J’avais besoin de quelques secondes pour retrouver mes esprits, et savoir quelle attitude adopter. J'avais souvent envisagé, sans vraiment y croire, de tel moments. Des moments où  ma raison flancherait peut être, après un certain nombre de jours de solitude...  Ne pas paniquer, chercher, dans ma tête le « chemin du retour à la réalité ».
   --- Je passais, alors je me suis dit...
Je le coupai.
   --- Mais comment tu es venu?
   --- Ben, comme ça! me répondit-il, les paumes de ses mains tournées vers le ciel, en signe d'une évidence que je ne partageais pas du tout. 
Ce type n'était même pas mouillé, et ne serait-ce que la vue d'un kayak amarré à mon bateau bien que nous soyons en haute mer, m'aurait, à ce moment là, satisfait. Il n'était pas bien costaud, et l'idée de l'attraper et de le balancer par dessus bord m'effleura un instant. Une façon comme une autre de couper court à cette petite défaillance cérébrale qui me préoccupait.
   --- Ce ne sera pas la peine, je ne serai pas long.
J'étais sidéré! En plus l'étrange individu lisait dans mes pensées. Ce type essayait de m'impressionner, c'était sûrement un ''truc''. Je décidais de ne pas entrer dans son jeu. Mais, réel ou pas, qui était-il?
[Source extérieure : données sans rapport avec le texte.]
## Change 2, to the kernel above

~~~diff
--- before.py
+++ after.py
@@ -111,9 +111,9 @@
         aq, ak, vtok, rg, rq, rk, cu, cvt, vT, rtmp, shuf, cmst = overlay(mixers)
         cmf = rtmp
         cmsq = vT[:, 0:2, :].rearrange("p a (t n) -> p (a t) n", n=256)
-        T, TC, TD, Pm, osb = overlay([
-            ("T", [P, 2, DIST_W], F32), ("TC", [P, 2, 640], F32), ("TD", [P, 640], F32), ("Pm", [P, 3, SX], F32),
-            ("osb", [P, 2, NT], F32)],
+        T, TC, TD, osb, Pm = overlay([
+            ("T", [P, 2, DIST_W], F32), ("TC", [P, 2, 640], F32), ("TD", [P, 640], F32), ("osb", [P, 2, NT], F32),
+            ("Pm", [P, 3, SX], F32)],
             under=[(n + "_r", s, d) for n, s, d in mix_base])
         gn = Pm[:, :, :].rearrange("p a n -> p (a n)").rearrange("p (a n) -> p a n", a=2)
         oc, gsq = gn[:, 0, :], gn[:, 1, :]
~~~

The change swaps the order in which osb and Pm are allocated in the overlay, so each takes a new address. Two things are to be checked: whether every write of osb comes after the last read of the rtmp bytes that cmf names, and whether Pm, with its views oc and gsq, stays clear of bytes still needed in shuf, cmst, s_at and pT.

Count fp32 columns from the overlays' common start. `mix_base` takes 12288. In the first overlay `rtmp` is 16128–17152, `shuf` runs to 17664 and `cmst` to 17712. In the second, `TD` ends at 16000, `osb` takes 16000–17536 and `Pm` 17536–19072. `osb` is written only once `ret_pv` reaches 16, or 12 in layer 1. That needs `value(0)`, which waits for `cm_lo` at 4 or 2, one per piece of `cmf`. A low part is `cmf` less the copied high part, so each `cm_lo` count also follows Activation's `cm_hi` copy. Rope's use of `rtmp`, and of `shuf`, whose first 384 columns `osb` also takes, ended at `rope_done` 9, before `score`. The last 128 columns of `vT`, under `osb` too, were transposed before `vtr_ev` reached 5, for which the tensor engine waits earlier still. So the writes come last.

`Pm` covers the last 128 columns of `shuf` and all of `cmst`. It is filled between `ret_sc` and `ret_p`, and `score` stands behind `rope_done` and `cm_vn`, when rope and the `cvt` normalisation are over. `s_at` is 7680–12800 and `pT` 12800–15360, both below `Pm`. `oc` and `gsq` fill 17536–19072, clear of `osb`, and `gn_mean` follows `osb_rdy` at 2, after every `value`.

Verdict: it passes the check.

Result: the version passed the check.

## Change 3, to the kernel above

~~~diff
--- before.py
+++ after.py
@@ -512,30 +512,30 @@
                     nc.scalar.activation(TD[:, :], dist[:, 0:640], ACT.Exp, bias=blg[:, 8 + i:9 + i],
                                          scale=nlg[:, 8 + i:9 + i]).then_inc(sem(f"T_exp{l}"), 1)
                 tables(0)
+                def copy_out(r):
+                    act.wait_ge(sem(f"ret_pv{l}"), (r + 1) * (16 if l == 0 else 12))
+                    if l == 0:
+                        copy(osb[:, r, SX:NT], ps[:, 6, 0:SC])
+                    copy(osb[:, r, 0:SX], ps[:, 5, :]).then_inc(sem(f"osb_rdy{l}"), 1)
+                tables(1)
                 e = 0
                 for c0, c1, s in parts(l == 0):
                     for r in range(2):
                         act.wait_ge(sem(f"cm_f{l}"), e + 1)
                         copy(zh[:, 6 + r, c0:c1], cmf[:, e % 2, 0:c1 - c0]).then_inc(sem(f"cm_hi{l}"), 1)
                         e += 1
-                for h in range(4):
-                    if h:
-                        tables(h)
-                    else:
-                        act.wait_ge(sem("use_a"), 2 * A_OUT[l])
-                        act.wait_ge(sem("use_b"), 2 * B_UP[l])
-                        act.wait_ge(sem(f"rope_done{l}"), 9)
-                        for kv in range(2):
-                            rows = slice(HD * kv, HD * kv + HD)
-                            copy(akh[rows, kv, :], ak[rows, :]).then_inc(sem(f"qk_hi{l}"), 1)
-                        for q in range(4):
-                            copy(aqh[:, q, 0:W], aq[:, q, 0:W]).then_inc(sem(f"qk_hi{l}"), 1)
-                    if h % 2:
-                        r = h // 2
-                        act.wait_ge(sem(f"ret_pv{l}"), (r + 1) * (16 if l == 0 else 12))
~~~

   --- Hiram, je m'appelle Hiram. Et toi, que cherches tu?
Ses yeux noirs fouillaient au fond de mon âme. Son nez à peine courbé et des lèvres charnues trahissaient des origines levantines que confirmaient ses cheveux de jais et un teint de peau assez mat.
   --- Une réponse, je cherche une réponse, dis-je, contrarié, sans vraiment être sûr de celle  que je venais de faire à l'instant même. 
   --- Quelle est la question?, demanda t il d’un air sincèrement intéressé. 
Troublé, je décidais d'inutilement régler l'écoute de la voile d'avant, qui dans ma panique intérieure, m'échappa brutalement. Je la reprenais, et dans ma précipitation la ''surpatais'' (coinçait) malencontreuseument sur son winch. Il ne me restait plus qu'à tout relâcher et recommencer la manœuvre, ce qui n'est jamais agréable quand le vent est fort. Il posa sa main sur l'écoute, devant le winch, la où la traction de la voile est totale. Une main que j'aurais facilement qualifié de main de pianiste plutôt que de marin. Il serra à peine l'écoute, elle mollit immédiatement. Non qu'il fit un effort quelquonque sur elle, elle mollit simplement, sur toute sa longueur comme par magie et sans que la voile ne bouge ou ne se dégonfle. Nous étions dans les quarantièmes rugissants,  le vent soufflait de trois quarts arrière à  une bonne trentaine de nœuds, et je mets quiquonque au défi de retenir, à main nue, l'écoute de mon solent (voile d'avant), même arisé. C'était simplement impossible. J'en profitais pour la reprendre correctement avec le winch, comme il se doit et sans aucun de tous ces ''trucs'' étranges qui commençaient à sérieusement m'énerver. Il ne m'en laissa d'ailleurs pas  le temps.
  --- Quelle est la question ? Ta question?
  --- Eh bien...  Pourquoi... pourquoi tout ça? Qu'est ce que... j'en sais rien moi, je voudrais savoir... 
En vérité je ne savais pas trop quoi dire.
   --- Je vois, tu cherches la réponse à une question que tu ne connais pas. Eh bien, pourquoi ne  cherches tu pas  plutôt la question? Peut être connais tu déjà, sans le savoir, la réponse? 
Ce type commençait à sérieusement m'énerver. La voile faseyait (vibrait) un peu, je n'aime pas ça. Une voile doit être belle pour travailler correctement, et j'aime que mes voiles soient belles. Je devais reprendre un peu de nerf de chute. Je quittais donc le cockpit et allais vers l'avant du bateau, tout en me demandant ce que j'allais bien pouvoir faire de cet ''Hiram'' qui, en plus d'être, a priori, physiquement là, était existenciellement embarrassant. 
Quand je regagnais l'arrière du bateau, il n'était plus là. Pas plus qu'à l'intérieur... Je me réinstallais dans mon petit coin  du cockpit, conscient qu'un petit somme me permettrait de reléguer le troublant évènement, au simple rang de rêve étrange. Je sombrais doucement  sous la fatigue accumulée durant ces dernières heures. Mes pensées vagabondaient malgré moi. La question, la question... je t'en ficherai moi des questions!  Mais finalement, quand même, c'est vrai, c'était quoi la question?